Acoustic Emission Waves Propagation in Rubberized Concrete under Special Monitoring Conditions

This study investigates the change in the acoustic emission (AE) parameters emitted in rubberized concrete under abrasion action at a sub-freezing temperature (-20 degrees C). Seven concrete mixtures were developed with two coarse-to-fine aggregate ratios (C/F) (2.0 and 0.7), various crumb rubber (CR) content (0%, 10%, 20%, and 30%), and different rubber particle sizes [4.5 mm CR and 0.4 mm powder rubber (PR)]. Rotating cutter tests were conducted on three 100 mm cubic samples from each mixture at -20 degrees C and 25 degrees C while monitored via an AE system. AE parameters such as amplitude, number of hits, and signal strength were collected and underwent two parameter-based analyses: b-value and intensity analysis approaches, resulting in three additional parameters: b-value, severity (Sr), and the historic index [H(t)]. Results showed that testing concrete samples under abrasion at cold temperature,-20 degrees C, resulted in a decrease in the emitted number of hits, cumulative signal strength (CSS), Sr, H(t), and an increase in b-values compared to testing at 25 degrees C. Furthermore, incorporating rubber particles was found to decrease the AE signals' amplitudes significantly at 25 degrees C and slightly at -20 degrees C, which manifested the higher wave attenuation occurrence at ambient temperature compared to cold temperature.
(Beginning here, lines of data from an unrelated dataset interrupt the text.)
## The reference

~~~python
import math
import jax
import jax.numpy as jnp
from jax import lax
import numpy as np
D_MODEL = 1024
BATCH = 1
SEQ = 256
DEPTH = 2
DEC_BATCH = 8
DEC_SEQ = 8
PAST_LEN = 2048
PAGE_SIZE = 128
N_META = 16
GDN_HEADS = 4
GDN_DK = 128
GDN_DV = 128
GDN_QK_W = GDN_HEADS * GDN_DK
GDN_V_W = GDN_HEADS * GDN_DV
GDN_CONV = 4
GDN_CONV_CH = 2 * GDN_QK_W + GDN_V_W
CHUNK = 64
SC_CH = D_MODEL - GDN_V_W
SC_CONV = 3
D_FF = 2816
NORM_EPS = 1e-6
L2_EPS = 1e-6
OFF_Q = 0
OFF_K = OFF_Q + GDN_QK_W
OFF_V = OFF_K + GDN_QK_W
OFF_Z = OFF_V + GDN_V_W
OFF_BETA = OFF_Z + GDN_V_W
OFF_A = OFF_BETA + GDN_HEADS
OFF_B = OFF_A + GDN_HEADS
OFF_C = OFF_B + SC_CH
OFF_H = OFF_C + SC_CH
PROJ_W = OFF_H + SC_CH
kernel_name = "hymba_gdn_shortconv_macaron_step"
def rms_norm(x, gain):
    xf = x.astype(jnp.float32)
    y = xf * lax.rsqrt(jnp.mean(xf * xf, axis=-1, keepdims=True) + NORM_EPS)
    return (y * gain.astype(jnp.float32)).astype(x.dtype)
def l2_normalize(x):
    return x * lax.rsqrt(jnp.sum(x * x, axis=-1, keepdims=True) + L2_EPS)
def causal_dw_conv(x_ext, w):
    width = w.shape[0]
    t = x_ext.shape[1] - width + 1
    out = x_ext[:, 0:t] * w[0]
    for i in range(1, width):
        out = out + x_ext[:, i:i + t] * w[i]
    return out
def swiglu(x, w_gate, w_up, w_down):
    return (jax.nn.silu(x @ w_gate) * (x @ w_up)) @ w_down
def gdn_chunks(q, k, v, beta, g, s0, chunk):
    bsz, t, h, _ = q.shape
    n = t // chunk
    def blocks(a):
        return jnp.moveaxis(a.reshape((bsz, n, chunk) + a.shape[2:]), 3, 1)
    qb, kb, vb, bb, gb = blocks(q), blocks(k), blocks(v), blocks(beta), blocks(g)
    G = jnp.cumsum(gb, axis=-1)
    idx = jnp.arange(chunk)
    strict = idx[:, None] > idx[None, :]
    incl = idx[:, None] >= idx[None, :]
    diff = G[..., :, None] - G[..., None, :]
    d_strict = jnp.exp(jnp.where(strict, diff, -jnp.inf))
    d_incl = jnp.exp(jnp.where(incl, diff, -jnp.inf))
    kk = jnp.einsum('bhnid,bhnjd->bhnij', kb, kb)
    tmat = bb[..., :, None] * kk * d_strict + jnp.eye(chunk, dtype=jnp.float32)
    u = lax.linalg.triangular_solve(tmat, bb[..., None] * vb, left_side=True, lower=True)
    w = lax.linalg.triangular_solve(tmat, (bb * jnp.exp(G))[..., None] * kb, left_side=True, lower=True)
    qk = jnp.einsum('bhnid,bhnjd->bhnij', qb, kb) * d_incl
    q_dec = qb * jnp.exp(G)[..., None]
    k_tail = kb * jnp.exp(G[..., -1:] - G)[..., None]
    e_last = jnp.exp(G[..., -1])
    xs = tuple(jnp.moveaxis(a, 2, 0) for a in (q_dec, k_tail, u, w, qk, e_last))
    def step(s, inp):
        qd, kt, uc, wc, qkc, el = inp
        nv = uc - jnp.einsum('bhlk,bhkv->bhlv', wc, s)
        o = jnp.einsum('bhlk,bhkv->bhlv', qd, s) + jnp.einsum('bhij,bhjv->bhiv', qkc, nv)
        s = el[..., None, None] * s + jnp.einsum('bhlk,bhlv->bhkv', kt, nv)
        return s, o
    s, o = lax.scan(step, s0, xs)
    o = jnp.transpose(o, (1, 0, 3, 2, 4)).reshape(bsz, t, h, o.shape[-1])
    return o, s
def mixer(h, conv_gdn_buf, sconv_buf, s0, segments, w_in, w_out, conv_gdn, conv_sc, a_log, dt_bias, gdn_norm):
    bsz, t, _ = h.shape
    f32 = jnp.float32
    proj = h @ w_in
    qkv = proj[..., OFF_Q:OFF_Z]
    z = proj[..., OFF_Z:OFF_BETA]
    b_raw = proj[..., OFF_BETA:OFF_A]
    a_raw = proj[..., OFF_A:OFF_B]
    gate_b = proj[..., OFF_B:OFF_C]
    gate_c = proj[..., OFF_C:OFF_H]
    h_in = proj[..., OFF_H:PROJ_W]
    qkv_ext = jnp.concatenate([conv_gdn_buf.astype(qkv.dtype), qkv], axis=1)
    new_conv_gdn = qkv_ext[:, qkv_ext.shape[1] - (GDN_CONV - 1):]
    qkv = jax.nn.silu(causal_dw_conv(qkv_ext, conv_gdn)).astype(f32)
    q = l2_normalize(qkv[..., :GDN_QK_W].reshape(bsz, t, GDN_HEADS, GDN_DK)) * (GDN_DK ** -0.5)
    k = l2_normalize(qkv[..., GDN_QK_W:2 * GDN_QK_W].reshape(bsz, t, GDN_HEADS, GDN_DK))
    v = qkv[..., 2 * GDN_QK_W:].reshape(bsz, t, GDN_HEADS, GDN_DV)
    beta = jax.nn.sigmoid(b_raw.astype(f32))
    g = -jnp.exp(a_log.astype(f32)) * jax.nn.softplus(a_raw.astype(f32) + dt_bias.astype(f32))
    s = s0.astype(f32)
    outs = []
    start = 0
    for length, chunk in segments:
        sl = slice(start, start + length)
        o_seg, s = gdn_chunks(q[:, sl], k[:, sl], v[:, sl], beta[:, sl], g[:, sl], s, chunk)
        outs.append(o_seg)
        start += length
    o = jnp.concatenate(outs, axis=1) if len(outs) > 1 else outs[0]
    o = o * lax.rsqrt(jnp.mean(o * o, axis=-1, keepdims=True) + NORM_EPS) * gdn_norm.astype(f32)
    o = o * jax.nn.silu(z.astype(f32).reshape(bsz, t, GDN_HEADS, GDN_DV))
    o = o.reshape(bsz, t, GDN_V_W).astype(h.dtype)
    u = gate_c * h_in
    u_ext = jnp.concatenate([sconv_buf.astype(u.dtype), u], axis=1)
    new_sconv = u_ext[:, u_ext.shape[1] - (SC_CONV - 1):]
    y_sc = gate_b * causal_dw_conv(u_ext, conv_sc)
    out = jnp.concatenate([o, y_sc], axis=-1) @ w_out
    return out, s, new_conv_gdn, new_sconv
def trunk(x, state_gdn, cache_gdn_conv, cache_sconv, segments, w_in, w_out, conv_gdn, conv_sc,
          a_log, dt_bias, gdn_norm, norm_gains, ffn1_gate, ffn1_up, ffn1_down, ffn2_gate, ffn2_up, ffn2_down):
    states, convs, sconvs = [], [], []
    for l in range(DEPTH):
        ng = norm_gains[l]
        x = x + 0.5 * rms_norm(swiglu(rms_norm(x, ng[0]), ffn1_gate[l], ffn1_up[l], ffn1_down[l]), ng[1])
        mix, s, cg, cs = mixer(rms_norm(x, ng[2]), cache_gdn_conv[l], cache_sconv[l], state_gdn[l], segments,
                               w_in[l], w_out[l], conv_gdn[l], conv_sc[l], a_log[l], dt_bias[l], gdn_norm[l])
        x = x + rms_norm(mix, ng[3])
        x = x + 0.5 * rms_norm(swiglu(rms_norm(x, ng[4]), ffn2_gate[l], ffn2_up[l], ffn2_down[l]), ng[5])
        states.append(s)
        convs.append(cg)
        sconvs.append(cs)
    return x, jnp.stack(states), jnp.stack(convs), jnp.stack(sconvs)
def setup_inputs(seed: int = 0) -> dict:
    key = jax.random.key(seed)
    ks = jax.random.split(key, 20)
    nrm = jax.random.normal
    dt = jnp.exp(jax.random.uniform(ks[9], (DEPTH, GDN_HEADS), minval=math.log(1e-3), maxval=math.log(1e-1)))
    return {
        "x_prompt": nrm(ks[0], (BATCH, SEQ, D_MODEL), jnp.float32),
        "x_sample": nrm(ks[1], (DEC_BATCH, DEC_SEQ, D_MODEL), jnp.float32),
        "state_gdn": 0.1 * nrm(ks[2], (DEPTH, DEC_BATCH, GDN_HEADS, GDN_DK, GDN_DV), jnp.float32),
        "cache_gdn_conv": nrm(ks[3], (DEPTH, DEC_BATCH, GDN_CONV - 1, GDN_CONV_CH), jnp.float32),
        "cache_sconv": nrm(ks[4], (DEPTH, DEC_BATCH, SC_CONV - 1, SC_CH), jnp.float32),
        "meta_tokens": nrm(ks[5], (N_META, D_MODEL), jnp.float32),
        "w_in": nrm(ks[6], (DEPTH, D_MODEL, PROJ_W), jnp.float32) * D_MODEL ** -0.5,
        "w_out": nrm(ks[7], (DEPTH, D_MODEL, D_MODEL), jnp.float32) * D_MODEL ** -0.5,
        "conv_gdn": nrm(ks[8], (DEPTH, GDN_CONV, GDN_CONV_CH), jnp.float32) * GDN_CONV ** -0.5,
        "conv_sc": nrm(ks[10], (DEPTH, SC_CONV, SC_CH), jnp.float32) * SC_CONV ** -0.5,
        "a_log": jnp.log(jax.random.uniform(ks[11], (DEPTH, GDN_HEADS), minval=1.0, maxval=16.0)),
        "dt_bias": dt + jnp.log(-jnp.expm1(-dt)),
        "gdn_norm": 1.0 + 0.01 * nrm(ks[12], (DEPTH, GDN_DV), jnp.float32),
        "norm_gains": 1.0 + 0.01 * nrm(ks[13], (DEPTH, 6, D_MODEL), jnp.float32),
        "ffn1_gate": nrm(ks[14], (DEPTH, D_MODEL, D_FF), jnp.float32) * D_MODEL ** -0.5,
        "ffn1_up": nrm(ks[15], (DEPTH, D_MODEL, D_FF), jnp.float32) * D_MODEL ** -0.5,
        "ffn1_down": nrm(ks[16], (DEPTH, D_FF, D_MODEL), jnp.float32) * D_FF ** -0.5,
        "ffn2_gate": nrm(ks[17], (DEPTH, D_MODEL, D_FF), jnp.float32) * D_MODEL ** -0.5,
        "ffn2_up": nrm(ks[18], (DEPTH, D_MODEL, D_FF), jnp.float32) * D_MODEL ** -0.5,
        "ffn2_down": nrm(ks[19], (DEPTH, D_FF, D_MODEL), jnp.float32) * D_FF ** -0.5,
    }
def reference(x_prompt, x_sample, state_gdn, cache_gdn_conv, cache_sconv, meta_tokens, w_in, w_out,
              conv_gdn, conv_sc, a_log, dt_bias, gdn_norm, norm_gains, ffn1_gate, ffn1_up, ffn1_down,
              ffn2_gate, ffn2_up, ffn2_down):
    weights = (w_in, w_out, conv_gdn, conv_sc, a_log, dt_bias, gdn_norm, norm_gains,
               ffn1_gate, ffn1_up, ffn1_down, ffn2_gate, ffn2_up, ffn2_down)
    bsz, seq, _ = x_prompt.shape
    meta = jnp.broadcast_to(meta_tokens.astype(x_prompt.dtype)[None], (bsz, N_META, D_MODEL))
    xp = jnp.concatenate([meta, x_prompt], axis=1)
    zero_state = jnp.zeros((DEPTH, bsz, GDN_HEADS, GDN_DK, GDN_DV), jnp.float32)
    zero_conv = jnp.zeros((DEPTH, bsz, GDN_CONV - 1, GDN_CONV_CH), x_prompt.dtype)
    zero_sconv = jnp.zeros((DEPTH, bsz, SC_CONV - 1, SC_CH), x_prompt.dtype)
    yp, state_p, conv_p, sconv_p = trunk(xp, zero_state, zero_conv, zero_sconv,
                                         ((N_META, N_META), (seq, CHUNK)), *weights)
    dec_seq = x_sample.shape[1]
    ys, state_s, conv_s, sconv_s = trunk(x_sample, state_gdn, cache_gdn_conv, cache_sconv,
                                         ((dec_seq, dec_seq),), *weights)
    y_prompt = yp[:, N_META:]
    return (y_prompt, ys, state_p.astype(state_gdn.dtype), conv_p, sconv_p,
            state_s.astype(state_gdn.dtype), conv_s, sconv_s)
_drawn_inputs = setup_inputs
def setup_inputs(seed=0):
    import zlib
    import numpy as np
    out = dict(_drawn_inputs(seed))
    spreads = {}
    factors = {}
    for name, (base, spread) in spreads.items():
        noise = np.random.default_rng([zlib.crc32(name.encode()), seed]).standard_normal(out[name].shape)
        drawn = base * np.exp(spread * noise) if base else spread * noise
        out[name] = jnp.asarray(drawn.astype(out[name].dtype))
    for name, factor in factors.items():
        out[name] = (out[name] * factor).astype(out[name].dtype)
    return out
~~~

AE analysis also showed a decrease in the abrasion resistance for mixtures with higher C/F, higher CR content, and larger rubber particle size. These decreases were more noticeable at 25 degrees C compared to -20 degrees C. Finally, the study developed two damage classification charts to estimate the ranges of abrasion mass loss percentage and wear depth in terms of the intensity analysis parameters: Sr and H(t).